秦滄從來沒有哭的記憶,一旦有任何變故或重大的事端臨到頭來,心裏卻寂靜一片,隻聽見肅殺的風聲,而不會起伏動蕩。所以他從不知道,一個人的淚水竟是可以讓周圍的人都染上想要哭的欲望,他心中滿是憐惜,忘了他成了自己弟弟的妃子,忘了他一副不認識自己的模樣。
淚水這天真直接而粗暴的力量再次回複到秦嶺的身體裏麵。他抬起臉大力吸氣把眼淚憋回去。然後對著秦滄笑,這個時候他隻能對著秦滄微笑,沒心沒肺的笑。可眼淚還是不聽話的流出來,滑過臉頰,和嘴角的笑容搭配在一起顯得十分怪異。卻讓人更加憐惜起來。
秦滄看著秦嶺,慢慢的靠近,然後將他秦嶺進懷裏。
秦嶺的情緒瞬間被軟化,鼻間是秦滄身上熟悉的味道,秦瀏劍的霸道,秦瀏劍給自己的委屈,秦瀏劍第一次把自己推倒時的疼痛,在這一世受到的不甘和寂寞似乎在這個人的懷抱中就可以化為灰燼。秦嶺安穩的躺在秦滄的懷裏,沒有痛苦和隱忍,緩緩的閉上眼睛,現在的世界隻有肆和滄然,那是他允許自己最後的放縱。

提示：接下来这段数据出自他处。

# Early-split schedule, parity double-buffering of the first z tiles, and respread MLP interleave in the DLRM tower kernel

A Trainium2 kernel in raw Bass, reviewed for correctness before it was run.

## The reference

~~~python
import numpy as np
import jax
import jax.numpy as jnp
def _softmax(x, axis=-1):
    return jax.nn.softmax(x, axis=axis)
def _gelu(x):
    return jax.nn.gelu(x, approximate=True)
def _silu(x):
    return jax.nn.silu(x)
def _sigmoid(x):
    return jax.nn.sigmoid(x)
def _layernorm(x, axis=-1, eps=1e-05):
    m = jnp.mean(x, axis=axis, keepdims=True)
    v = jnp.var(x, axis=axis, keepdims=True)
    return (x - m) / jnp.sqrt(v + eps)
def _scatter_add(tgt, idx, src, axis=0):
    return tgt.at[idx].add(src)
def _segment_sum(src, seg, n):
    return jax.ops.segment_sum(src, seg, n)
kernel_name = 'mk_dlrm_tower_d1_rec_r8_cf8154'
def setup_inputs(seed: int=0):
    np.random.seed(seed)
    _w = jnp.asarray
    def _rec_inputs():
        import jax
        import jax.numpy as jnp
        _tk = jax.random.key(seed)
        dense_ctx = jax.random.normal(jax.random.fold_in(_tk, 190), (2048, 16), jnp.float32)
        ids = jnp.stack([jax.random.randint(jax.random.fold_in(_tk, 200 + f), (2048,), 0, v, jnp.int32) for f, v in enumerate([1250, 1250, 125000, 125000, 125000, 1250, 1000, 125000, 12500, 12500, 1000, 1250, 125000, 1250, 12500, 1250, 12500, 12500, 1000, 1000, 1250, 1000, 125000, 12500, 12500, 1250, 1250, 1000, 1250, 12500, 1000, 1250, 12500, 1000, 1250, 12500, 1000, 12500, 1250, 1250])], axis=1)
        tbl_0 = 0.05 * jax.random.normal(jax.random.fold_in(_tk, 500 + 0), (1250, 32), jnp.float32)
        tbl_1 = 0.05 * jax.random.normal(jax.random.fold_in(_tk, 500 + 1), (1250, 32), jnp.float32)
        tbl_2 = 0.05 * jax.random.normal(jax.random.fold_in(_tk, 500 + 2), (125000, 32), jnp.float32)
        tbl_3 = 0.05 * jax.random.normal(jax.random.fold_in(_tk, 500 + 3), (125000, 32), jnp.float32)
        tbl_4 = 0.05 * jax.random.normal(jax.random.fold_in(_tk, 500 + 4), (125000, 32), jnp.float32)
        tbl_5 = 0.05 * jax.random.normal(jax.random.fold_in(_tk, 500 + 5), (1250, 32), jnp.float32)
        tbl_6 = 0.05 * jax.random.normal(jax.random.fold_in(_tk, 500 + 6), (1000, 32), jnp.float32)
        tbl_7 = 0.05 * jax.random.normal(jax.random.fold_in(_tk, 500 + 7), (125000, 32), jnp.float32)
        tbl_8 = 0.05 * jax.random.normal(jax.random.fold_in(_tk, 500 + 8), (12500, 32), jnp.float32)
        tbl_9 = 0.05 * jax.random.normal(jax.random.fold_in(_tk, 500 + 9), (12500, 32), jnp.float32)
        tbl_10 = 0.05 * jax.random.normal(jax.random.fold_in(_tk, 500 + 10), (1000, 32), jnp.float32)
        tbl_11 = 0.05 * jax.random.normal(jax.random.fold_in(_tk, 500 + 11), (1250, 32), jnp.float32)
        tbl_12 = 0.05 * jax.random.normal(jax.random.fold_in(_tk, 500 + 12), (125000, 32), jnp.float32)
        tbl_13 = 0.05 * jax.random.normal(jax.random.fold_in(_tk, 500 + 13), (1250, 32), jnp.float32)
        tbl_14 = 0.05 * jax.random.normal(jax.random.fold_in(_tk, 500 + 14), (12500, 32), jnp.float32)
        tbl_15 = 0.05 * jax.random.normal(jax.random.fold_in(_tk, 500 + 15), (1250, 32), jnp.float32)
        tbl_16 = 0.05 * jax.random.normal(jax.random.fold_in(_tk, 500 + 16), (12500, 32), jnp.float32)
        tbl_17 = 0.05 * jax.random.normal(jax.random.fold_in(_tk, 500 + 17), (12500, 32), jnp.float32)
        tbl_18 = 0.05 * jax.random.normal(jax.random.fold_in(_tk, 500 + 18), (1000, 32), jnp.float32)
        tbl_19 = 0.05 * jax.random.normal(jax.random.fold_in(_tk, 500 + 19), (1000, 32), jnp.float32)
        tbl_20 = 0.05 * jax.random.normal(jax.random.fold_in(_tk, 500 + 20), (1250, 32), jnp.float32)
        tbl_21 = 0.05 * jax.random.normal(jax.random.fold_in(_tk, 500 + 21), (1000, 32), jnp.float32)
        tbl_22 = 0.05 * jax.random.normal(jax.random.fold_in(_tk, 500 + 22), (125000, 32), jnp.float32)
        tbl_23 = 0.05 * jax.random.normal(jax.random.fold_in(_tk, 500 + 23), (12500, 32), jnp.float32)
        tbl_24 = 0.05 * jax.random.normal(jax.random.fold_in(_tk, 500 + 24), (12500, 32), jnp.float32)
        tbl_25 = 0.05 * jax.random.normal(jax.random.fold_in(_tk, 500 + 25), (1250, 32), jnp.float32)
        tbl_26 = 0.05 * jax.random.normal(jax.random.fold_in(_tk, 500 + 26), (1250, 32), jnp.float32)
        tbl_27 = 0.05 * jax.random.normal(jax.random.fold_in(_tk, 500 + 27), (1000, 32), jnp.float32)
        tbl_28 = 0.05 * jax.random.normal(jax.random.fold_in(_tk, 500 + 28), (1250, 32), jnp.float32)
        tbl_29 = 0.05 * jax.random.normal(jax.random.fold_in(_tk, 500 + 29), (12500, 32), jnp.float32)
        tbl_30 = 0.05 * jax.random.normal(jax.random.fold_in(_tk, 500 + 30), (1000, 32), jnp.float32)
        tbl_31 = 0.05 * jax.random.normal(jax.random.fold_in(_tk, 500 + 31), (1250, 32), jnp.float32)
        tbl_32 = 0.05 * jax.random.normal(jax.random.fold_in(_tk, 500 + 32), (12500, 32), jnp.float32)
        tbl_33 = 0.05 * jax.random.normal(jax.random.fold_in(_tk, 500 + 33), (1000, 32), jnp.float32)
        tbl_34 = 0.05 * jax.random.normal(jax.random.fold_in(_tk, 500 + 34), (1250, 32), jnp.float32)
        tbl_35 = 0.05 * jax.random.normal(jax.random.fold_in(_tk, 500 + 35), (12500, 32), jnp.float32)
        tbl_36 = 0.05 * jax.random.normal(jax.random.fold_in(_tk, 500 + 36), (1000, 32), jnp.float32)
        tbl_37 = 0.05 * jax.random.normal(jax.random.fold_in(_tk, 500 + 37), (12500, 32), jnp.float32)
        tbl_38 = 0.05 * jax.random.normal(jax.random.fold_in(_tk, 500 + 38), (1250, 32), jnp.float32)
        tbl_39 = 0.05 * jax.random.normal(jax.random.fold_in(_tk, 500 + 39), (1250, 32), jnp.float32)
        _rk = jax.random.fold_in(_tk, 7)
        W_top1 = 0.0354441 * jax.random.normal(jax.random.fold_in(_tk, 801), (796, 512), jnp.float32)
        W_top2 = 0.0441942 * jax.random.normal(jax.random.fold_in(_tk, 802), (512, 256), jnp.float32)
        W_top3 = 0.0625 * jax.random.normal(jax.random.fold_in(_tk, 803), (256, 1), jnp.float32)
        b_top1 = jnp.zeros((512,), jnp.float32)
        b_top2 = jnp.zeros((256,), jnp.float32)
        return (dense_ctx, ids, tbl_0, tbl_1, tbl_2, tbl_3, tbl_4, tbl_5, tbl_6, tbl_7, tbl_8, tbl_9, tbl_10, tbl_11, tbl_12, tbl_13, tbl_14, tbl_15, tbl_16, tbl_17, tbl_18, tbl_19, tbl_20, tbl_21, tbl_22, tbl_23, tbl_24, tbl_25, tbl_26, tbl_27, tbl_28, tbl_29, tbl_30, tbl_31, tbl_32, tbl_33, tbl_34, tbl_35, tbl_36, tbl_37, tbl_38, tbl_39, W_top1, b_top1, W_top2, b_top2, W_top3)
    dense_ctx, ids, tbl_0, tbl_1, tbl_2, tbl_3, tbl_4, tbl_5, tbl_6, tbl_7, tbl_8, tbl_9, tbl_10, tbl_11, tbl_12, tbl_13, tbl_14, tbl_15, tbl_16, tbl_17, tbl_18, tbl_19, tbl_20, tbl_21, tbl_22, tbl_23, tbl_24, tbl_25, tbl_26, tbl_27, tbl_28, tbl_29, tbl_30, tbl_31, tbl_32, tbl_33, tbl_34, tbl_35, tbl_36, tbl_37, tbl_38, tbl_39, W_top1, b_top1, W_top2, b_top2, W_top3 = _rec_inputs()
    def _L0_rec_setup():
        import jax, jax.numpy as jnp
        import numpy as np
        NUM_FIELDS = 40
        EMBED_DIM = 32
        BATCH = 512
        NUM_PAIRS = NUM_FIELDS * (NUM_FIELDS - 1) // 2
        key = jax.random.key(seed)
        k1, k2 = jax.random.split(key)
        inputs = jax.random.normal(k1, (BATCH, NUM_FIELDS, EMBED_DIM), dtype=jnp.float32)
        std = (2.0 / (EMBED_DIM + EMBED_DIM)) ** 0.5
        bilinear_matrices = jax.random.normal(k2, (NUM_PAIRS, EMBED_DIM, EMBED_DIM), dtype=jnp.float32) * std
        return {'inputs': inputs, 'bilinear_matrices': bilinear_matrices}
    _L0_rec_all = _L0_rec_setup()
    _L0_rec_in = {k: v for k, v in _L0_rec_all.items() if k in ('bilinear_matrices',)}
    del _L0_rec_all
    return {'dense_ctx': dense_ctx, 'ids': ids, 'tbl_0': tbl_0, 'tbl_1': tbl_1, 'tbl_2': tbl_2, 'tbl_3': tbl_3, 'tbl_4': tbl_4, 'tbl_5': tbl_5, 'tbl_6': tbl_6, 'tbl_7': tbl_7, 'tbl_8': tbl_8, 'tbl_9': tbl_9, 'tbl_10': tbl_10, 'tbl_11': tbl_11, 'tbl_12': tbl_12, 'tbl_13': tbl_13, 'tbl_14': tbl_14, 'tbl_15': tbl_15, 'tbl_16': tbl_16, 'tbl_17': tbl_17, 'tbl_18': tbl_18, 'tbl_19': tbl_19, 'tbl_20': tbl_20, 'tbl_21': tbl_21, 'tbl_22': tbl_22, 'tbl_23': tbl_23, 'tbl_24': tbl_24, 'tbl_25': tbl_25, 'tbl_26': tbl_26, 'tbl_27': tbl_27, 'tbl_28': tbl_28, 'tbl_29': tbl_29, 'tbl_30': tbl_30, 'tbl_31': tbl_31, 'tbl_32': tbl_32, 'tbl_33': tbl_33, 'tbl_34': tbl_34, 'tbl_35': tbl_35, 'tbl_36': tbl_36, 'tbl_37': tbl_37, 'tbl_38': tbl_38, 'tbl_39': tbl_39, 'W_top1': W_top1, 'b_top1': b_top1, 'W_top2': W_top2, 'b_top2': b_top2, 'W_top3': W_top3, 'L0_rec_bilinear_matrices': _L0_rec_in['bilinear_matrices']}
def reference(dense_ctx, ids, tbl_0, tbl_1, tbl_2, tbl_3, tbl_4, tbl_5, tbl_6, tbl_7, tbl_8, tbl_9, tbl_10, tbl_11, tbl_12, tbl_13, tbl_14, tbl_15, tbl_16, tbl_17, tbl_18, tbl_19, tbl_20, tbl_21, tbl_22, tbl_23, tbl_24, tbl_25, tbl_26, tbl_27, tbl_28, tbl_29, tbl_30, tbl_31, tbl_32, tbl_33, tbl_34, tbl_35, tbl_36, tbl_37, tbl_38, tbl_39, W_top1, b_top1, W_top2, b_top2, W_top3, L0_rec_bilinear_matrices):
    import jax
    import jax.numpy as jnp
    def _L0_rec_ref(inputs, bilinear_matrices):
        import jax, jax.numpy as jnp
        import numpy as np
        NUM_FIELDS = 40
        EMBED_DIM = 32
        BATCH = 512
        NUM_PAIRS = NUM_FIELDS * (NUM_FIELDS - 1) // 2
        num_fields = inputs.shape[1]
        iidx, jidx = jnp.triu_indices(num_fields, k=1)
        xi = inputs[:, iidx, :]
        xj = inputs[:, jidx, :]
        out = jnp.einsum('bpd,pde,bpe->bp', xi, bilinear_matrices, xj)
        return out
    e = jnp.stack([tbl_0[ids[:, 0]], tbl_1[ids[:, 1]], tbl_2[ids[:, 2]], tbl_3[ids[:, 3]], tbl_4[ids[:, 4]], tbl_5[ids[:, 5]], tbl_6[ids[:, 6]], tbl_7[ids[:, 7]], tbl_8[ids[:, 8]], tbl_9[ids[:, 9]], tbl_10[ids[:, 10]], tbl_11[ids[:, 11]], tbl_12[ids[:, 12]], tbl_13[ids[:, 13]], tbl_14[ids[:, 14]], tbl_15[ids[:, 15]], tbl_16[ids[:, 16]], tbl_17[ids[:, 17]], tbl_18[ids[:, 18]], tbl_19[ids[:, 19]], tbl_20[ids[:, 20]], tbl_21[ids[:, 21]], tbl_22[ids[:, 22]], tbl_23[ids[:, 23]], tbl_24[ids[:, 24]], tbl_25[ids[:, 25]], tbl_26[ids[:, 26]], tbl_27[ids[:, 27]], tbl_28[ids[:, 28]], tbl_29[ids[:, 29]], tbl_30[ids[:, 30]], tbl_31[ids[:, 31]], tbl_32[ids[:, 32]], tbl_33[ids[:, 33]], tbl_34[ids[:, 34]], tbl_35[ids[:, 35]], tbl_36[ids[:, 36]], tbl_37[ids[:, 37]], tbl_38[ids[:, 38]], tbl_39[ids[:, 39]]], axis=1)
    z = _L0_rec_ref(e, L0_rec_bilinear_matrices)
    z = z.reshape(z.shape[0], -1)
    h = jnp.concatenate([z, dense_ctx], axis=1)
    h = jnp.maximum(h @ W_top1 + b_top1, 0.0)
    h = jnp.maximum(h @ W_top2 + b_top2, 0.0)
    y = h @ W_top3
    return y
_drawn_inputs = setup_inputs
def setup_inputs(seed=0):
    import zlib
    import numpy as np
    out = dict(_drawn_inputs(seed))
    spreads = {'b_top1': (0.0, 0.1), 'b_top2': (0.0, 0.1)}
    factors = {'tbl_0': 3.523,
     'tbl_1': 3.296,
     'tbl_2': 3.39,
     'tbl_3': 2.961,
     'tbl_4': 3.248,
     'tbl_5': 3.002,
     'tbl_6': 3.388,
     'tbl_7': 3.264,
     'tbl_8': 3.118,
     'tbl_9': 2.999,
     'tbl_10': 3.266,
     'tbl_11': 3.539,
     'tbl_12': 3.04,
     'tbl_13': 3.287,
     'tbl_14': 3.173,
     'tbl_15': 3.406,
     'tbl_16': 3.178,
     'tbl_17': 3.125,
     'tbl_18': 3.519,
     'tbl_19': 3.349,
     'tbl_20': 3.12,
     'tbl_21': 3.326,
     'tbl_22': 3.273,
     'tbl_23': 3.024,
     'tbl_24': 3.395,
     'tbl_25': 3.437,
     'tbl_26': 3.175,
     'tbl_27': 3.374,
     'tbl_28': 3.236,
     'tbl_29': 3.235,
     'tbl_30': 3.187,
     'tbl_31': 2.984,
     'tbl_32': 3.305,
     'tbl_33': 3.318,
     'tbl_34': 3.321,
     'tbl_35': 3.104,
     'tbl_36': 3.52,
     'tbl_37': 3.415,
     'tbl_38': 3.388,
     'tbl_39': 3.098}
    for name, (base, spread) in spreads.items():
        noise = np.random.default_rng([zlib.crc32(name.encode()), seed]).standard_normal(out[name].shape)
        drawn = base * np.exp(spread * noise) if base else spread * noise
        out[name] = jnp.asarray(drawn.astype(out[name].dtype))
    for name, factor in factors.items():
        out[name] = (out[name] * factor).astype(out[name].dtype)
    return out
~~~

而在門後,公公小心翼翼喚著麵前臉色蒼白的人,皇上?皇上?
秦瀏劍似乎是沒有聽見,瞥了眼門口相擁的兩個人沉默不說話,走到大廳,瀟灑的揮手道:將這兩個不知天高地厚的女人斬了。那兩個女人受到了驚嚇,隻是坐在地上看著麵前威嚴的皇上,連掙紮都好象忘了,讓下人硬生生拉了出去。
而秦瀏劍放在桌上的手,暗暗握緊的拳頭。